What is it like to understand complicated/advanced mathematics? Whenever I see very complex equations, they look, in a way, beautiful even though I don't understand them. This was directly taken from another question:  

"- Definition 1 - Given an open subset $U \subset \mathbb{R}^n$, a smooth differential $p$-form on $U$ is a smooth function $\omega : U \mapsto \bigwedge^p(\mathbb{R}^n)^*$ such that $\omega = \sum_I{f_Ie_{i_1}^* \wedge \cdots \wedge e_{i_p}^*}$ for the smooth function $f_I$ on $U$ and the dual basis $\{e_{1}^*,\ldots,e_{n}^*\}$ of the basis $\{e_1,\ldots,e_n\}$ where $I = \{i_1,\ldots,i_p\} \subseteq \{1,\ldots,n\}$ with $i_1 < \cdots < i_p$.  The vector space of all $p$-forms on $U$ is denoted $\Omega^p(U)$.  The vector space $\Omega^*(U) = \bigoplus_{p \geq 0}{\Omega^p(U)}$ is the set of all differential forms on $U$." 

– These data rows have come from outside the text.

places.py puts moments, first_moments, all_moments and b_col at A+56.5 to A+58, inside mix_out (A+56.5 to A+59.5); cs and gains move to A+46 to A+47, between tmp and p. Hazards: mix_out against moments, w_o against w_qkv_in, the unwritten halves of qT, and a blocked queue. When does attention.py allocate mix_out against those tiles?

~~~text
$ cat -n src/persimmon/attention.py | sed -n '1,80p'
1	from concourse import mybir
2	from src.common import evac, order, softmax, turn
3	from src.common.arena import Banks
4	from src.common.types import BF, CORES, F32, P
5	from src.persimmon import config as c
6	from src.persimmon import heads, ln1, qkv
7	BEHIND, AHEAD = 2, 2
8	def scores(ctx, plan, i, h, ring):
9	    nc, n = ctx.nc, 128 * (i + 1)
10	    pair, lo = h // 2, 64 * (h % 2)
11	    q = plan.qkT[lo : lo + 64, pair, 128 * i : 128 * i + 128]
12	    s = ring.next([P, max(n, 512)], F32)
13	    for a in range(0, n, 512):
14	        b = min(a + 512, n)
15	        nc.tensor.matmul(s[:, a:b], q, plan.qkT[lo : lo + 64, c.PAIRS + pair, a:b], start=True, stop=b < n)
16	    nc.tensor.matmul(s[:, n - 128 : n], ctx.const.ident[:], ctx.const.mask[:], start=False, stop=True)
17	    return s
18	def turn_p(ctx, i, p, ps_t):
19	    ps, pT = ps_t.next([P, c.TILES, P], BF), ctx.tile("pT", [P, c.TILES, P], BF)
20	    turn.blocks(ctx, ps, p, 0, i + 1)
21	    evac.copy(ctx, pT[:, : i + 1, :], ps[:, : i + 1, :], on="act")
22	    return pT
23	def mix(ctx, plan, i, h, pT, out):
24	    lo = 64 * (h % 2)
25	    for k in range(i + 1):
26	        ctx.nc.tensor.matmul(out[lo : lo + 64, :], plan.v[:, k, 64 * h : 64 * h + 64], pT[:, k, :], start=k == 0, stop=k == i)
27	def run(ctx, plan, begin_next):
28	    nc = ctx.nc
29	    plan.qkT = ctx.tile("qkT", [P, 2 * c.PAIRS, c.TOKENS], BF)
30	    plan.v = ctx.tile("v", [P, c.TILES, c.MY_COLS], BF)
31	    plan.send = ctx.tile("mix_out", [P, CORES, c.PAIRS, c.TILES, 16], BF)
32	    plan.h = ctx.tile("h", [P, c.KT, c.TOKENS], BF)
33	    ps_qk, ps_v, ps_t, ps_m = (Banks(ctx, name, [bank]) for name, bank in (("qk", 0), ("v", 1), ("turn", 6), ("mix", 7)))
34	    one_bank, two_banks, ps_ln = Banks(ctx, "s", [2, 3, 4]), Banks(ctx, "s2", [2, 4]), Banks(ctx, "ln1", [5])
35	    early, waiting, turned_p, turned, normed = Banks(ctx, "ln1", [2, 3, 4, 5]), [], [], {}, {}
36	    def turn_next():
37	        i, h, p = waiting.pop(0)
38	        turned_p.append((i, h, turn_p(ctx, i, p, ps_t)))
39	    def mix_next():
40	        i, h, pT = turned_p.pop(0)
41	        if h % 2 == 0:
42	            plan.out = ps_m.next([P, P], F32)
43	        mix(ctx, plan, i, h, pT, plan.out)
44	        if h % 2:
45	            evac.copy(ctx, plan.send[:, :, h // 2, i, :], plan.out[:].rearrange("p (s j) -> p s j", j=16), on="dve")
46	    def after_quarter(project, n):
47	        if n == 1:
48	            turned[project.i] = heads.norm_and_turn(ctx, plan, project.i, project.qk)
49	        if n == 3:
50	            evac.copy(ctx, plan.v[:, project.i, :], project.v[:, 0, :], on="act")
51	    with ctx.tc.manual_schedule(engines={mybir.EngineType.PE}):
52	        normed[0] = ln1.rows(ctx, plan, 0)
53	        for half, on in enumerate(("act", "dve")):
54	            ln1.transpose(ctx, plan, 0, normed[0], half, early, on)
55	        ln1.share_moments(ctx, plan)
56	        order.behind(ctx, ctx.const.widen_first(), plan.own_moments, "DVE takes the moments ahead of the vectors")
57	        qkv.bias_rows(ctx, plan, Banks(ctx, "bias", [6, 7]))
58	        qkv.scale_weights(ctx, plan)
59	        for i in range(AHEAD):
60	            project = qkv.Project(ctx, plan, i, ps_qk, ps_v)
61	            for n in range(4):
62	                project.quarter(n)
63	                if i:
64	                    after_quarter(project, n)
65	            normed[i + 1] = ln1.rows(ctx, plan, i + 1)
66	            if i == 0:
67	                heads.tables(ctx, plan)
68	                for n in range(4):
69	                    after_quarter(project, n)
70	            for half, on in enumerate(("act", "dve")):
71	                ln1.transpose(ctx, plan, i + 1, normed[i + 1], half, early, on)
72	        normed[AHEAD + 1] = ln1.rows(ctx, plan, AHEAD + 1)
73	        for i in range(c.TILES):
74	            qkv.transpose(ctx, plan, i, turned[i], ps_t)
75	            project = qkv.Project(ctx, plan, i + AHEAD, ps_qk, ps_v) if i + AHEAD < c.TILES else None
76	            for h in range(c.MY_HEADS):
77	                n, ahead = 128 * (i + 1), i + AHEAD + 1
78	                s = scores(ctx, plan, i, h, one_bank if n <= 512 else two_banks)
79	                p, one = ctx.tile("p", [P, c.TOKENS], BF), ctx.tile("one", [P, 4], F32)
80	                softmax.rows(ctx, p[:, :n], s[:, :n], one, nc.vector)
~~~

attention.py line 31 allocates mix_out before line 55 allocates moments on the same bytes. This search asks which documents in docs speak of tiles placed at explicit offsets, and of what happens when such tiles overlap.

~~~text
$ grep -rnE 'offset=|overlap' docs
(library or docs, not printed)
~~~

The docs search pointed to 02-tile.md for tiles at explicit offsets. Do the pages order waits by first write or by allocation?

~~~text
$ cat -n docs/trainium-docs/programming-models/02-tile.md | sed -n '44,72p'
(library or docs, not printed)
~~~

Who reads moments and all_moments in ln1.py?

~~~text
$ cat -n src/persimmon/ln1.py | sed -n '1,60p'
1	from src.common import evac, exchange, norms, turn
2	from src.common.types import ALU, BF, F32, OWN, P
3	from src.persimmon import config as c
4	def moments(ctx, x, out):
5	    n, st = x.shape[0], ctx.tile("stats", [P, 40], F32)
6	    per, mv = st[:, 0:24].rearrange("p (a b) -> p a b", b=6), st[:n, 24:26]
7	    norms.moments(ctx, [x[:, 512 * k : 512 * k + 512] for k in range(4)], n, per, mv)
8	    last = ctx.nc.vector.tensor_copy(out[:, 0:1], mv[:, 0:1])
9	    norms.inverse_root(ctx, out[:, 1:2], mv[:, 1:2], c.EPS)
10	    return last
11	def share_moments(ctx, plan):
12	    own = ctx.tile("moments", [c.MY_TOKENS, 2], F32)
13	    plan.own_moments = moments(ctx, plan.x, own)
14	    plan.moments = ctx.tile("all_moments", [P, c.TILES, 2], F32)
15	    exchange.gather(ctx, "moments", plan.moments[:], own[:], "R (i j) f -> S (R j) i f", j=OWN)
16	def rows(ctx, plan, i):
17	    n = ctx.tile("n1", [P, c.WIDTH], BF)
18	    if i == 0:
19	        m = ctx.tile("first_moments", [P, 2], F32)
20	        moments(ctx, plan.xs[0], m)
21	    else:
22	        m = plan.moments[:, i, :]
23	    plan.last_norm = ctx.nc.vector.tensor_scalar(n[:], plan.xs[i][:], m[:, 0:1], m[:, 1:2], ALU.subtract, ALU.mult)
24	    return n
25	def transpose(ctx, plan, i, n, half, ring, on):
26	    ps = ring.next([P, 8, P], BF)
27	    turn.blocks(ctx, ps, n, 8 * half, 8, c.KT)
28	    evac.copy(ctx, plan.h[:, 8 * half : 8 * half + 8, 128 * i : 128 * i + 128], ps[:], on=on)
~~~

When I see something like this I always wonder what it is like to understand all of the symbols and notation. Can someone describe this to me? Would understanding these mathematical notations make the beauty of it fade? Or would it grow stronger?
 A: For me, it feels very simple and logical, and I am always slightly surprised others think it is hard. It gives me some degree of inner balance, slight feeling of fullfilness, satisfaction. 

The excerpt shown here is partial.